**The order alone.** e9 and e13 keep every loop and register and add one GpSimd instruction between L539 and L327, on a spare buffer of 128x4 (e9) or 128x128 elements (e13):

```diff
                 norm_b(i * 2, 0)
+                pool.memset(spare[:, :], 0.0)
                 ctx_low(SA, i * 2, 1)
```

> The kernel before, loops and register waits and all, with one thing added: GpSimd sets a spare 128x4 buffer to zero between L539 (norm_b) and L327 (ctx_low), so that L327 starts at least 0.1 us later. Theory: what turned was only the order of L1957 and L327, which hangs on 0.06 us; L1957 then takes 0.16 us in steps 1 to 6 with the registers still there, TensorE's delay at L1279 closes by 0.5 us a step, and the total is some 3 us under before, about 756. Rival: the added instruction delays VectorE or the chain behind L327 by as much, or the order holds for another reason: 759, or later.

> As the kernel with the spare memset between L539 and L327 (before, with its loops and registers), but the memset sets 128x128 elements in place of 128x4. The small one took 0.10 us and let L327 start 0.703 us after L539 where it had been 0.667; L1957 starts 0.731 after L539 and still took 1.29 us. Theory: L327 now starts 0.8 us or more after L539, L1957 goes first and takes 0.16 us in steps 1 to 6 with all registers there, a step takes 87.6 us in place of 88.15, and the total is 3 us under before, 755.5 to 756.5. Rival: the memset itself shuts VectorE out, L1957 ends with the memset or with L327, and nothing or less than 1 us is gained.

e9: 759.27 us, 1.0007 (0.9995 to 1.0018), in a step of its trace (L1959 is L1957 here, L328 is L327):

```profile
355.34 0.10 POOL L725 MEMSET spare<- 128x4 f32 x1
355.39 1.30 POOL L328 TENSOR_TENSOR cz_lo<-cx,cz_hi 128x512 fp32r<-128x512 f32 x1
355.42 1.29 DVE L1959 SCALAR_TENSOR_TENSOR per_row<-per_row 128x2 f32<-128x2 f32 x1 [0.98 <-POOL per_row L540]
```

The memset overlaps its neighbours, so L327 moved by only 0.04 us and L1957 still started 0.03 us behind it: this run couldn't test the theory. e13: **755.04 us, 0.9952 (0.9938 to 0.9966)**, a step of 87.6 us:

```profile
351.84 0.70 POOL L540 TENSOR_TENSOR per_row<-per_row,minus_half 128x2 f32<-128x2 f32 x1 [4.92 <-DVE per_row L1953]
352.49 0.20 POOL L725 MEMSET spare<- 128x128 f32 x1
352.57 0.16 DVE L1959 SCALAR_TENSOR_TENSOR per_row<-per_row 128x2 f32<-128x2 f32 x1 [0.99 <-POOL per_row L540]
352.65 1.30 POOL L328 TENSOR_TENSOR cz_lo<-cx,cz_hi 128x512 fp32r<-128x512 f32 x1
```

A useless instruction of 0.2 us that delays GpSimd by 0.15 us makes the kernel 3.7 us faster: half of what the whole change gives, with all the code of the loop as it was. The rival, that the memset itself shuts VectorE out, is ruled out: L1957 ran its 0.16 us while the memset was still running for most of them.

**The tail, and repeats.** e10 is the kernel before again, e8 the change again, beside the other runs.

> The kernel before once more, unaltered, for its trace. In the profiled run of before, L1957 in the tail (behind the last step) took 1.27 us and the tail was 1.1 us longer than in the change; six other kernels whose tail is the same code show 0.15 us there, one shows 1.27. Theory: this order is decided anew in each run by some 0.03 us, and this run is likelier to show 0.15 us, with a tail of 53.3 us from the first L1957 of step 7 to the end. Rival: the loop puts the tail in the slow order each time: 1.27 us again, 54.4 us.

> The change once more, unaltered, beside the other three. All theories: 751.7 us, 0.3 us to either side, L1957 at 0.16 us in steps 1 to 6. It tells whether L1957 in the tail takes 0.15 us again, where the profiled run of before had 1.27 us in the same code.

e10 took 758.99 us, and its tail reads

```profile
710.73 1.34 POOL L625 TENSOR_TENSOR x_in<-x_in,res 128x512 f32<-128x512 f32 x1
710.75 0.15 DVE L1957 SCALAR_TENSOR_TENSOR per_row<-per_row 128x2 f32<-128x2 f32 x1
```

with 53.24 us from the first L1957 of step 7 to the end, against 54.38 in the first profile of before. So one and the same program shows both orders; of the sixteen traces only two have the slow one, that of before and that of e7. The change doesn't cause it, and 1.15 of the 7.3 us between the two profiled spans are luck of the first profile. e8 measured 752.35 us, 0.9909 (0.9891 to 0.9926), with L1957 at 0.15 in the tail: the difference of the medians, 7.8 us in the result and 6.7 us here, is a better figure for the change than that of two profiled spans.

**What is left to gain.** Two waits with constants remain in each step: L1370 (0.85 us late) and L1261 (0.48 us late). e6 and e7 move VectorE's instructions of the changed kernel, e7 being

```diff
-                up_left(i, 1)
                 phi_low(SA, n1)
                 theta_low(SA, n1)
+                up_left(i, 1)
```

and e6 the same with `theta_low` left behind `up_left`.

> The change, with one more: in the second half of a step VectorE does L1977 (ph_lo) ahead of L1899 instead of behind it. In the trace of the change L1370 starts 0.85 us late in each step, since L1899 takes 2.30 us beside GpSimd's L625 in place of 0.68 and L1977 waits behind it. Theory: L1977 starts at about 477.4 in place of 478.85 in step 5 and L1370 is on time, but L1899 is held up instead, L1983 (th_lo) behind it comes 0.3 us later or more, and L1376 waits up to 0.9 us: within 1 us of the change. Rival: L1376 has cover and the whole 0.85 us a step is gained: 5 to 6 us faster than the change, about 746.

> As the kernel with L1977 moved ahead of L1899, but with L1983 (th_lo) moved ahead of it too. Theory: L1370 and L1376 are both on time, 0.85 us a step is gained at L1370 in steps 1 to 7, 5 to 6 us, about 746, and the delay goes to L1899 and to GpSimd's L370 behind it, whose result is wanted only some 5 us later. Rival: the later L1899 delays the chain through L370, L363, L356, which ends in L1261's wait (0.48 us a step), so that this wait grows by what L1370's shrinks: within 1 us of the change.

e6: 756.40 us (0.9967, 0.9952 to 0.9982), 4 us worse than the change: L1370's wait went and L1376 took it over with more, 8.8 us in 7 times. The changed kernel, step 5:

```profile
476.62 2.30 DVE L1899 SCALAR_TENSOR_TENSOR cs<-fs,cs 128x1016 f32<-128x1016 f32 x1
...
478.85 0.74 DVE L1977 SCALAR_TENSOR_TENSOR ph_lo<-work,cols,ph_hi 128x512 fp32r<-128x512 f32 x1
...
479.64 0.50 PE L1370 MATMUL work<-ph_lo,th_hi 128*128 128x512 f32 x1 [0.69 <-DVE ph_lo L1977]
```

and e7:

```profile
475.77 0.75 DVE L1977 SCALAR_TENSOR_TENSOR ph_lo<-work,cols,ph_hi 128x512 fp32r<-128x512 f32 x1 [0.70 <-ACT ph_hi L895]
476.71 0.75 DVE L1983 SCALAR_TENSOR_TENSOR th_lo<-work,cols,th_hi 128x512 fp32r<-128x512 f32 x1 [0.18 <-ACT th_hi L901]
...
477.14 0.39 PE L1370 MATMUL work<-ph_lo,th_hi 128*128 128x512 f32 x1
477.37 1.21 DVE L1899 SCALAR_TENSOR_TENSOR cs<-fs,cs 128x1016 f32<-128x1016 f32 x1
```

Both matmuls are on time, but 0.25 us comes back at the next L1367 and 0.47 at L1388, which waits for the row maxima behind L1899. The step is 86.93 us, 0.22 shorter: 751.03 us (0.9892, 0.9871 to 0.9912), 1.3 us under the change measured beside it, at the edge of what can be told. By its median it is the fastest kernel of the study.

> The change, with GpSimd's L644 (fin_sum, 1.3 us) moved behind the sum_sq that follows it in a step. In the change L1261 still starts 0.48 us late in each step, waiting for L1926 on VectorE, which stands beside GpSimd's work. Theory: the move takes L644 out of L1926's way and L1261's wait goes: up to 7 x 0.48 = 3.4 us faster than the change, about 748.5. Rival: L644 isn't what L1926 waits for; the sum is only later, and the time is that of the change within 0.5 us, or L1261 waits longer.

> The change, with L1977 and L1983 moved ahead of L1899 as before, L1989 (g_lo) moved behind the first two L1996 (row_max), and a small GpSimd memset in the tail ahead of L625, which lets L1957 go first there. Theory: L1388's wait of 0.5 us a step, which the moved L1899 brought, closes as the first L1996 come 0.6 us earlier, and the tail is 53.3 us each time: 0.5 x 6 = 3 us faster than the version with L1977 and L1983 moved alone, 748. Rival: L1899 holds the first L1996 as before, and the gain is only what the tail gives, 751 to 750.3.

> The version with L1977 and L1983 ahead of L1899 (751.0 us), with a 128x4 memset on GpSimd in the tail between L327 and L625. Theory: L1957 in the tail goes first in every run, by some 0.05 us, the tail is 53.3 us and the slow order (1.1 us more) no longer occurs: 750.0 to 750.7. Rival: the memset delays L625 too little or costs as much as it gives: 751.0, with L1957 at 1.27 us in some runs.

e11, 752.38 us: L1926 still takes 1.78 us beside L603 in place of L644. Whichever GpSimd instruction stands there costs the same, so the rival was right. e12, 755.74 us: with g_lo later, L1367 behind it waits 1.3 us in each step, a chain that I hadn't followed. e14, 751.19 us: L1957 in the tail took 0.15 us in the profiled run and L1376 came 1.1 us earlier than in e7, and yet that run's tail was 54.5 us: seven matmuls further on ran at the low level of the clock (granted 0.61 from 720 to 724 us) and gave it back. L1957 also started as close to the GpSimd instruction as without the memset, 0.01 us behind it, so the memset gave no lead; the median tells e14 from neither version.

━━━━━━

* Task to complete: List every line above that holds the word "cols".

* Exercise response:
478.85 0.74 DVE L1977 SCALAR_TENSOR_TENSOR ph_lo<-work,cols,ph_hi 128x512 fp32r<-128x512 f32 x1
475.77 0.75 DVE L1977 SCALAR_TENSOR_TENSOR ph_lo<-work,cols,ph_hi 128x512 fp32r<-128x512 f32 x1 [0.70 <-ACT ph_hi L895]
476.71 0.75 DVE L1983 SCALAR_TENSOR_TENSOR th_lo<-work,cols,th_hi 128x512 fp32r<-128x512 f32 x1 [0.18 <-ACT th_hi L901]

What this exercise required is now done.